Stored entries
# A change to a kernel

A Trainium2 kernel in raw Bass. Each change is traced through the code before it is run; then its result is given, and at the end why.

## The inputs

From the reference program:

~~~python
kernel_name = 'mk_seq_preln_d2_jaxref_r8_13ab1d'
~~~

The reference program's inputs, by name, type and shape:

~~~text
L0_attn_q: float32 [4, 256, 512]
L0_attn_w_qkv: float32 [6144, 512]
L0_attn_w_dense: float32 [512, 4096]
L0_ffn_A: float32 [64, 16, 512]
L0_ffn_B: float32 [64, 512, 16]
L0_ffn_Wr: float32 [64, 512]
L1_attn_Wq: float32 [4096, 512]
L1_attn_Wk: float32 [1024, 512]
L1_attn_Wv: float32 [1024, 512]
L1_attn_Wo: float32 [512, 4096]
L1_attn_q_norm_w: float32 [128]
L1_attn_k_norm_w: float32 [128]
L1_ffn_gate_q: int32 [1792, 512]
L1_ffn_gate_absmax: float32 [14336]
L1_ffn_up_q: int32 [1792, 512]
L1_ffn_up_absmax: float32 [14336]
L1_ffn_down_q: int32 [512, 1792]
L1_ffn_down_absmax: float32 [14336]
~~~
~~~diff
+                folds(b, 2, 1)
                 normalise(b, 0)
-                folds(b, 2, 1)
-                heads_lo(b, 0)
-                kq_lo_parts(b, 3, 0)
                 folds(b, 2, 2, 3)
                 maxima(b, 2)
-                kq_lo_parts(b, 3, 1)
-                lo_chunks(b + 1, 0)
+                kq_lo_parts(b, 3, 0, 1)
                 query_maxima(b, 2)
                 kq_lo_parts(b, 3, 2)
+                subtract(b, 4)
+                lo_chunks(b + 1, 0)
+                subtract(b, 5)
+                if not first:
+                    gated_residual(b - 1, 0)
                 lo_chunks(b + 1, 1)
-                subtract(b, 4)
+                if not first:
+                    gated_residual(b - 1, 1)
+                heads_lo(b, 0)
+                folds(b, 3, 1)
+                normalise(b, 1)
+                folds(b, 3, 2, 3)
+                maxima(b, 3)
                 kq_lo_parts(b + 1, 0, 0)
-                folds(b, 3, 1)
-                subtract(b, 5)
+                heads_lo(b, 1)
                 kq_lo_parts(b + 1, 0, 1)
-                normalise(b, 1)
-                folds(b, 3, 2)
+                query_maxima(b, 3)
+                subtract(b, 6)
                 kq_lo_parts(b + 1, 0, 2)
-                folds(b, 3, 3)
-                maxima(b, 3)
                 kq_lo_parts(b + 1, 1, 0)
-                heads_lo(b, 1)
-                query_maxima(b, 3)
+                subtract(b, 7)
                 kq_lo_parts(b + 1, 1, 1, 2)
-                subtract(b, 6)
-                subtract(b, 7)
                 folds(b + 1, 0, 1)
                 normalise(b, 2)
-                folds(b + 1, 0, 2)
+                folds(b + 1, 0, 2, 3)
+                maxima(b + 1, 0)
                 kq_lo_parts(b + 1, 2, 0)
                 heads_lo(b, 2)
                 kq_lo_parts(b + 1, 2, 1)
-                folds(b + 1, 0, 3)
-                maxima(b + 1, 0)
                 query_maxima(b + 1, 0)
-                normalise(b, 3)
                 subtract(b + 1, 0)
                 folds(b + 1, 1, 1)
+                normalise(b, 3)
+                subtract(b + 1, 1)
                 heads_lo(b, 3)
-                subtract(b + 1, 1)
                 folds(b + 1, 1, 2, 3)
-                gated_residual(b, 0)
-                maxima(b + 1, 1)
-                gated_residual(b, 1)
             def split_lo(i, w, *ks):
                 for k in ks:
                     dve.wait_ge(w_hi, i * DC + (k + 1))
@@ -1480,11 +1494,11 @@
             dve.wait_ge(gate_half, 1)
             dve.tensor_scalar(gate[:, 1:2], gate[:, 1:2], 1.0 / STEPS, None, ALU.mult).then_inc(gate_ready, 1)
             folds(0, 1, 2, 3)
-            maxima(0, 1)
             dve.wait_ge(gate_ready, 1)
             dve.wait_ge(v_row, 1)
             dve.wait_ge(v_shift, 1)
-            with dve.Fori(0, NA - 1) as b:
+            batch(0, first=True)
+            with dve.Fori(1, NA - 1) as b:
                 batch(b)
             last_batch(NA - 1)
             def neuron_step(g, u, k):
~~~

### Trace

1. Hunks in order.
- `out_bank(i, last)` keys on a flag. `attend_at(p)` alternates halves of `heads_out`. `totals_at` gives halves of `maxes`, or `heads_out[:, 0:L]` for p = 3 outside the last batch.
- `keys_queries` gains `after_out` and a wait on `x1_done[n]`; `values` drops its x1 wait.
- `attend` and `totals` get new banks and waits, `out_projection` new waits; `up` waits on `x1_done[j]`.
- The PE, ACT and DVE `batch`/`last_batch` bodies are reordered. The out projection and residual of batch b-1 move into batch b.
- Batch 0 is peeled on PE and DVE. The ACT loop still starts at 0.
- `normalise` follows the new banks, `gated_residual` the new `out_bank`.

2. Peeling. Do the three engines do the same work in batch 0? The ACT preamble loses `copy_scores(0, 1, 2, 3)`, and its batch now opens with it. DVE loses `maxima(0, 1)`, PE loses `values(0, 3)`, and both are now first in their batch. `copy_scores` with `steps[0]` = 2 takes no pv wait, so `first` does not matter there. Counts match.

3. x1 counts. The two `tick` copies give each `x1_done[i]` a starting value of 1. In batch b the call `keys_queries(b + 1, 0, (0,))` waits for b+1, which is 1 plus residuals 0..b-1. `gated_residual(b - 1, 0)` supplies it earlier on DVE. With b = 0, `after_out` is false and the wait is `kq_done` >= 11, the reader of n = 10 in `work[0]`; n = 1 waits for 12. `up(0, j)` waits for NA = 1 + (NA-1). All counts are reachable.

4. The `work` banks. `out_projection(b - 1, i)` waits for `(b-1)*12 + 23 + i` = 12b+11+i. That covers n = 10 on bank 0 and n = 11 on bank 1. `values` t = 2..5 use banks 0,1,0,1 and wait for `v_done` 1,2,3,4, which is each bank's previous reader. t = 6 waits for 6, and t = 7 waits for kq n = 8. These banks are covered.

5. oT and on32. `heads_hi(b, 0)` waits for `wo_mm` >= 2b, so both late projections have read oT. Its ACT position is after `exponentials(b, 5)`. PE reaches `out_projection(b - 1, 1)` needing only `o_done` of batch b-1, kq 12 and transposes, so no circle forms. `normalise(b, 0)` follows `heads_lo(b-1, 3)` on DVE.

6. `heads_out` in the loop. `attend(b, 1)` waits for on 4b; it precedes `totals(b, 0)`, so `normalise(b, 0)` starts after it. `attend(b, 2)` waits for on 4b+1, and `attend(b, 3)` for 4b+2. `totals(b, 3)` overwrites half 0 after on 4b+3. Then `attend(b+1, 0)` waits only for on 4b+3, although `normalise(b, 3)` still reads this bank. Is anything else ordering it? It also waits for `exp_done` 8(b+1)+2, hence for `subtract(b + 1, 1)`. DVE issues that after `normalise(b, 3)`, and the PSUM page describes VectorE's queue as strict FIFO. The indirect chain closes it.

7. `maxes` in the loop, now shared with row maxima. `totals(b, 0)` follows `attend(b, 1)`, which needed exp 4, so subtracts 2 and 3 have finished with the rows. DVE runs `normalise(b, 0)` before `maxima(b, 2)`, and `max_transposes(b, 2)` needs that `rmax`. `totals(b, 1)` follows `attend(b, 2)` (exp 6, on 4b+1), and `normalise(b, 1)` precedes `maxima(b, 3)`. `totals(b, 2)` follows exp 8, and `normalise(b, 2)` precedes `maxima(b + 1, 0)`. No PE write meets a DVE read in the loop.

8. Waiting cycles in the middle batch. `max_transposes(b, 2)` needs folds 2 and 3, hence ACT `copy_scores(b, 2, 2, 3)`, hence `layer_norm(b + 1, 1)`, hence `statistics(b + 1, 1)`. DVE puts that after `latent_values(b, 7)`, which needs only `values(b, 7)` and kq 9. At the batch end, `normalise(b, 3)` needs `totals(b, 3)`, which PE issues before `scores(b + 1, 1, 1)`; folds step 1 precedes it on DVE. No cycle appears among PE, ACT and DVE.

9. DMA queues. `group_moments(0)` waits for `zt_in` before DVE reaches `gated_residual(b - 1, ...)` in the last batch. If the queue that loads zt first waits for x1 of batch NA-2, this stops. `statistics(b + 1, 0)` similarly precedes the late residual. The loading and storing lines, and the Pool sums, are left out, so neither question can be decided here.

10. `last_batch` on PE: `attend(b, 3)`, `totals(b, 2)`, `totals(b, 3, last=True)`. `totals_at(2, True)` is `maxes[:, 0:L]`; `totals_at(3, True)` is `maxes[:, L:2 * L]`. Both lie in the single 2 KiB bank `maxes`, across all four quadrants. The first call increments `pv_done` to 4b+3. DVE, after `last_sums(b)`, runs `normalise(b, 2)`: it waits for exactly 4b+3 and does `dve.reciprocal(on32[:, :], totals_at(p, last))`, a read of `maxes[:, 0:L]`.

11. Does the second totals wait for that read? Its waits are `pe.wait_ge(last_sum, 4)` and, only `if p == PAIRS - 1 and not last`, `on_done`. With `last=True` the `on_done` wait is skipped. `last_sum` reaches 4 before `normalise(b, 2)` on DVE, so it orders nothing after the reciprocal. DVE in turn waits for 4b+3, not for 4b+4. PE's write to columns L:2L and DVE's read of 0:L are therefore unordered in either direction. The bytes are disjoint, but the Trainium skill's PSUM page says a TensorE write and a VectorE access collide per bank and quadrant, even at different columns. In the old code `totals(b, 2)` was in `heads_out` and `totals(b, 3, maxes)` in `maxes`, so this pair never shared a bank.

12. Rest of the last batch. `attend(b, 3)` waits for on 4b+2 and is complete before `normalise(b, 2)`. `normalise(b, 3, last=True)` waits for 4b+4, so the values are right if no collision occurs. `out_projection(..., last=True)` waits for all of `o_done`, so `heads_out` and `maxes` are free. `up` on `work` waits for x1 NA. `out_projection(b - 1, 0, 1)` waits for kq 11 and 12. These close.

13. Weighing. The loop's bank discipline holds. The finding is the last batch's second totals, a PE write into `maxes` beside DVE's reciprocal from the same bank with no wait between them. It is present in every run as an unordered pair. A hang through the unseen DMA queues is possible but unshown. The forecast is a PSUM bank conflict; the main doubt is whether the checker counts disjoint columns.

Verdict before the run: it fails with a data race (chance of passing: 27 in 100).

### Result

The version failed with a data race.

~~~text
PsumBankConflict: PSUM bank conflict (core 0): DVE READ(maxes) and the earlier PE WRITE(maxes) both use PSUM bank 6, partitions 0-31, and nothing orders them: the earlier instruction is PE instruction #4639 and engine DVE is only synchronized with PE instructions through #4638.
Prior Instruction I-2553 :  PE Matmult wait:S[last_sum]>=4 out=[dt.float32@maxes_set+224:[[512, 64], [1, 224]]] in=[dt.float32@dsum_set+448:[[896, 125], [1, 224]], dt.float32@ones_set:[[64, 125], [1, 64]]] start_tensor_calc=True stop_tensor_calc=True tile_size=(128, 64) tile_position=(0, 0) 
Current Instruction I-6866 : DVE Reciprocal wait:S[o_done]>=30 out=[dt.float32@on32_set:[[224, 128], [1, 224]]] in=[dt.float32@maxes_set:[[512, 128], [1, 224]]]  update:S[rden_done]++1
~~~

■ TASK REQUIREMENTS
What number of lines in the records contain the word "These"? Answer with that number alone.

■ TASK ANSWER
2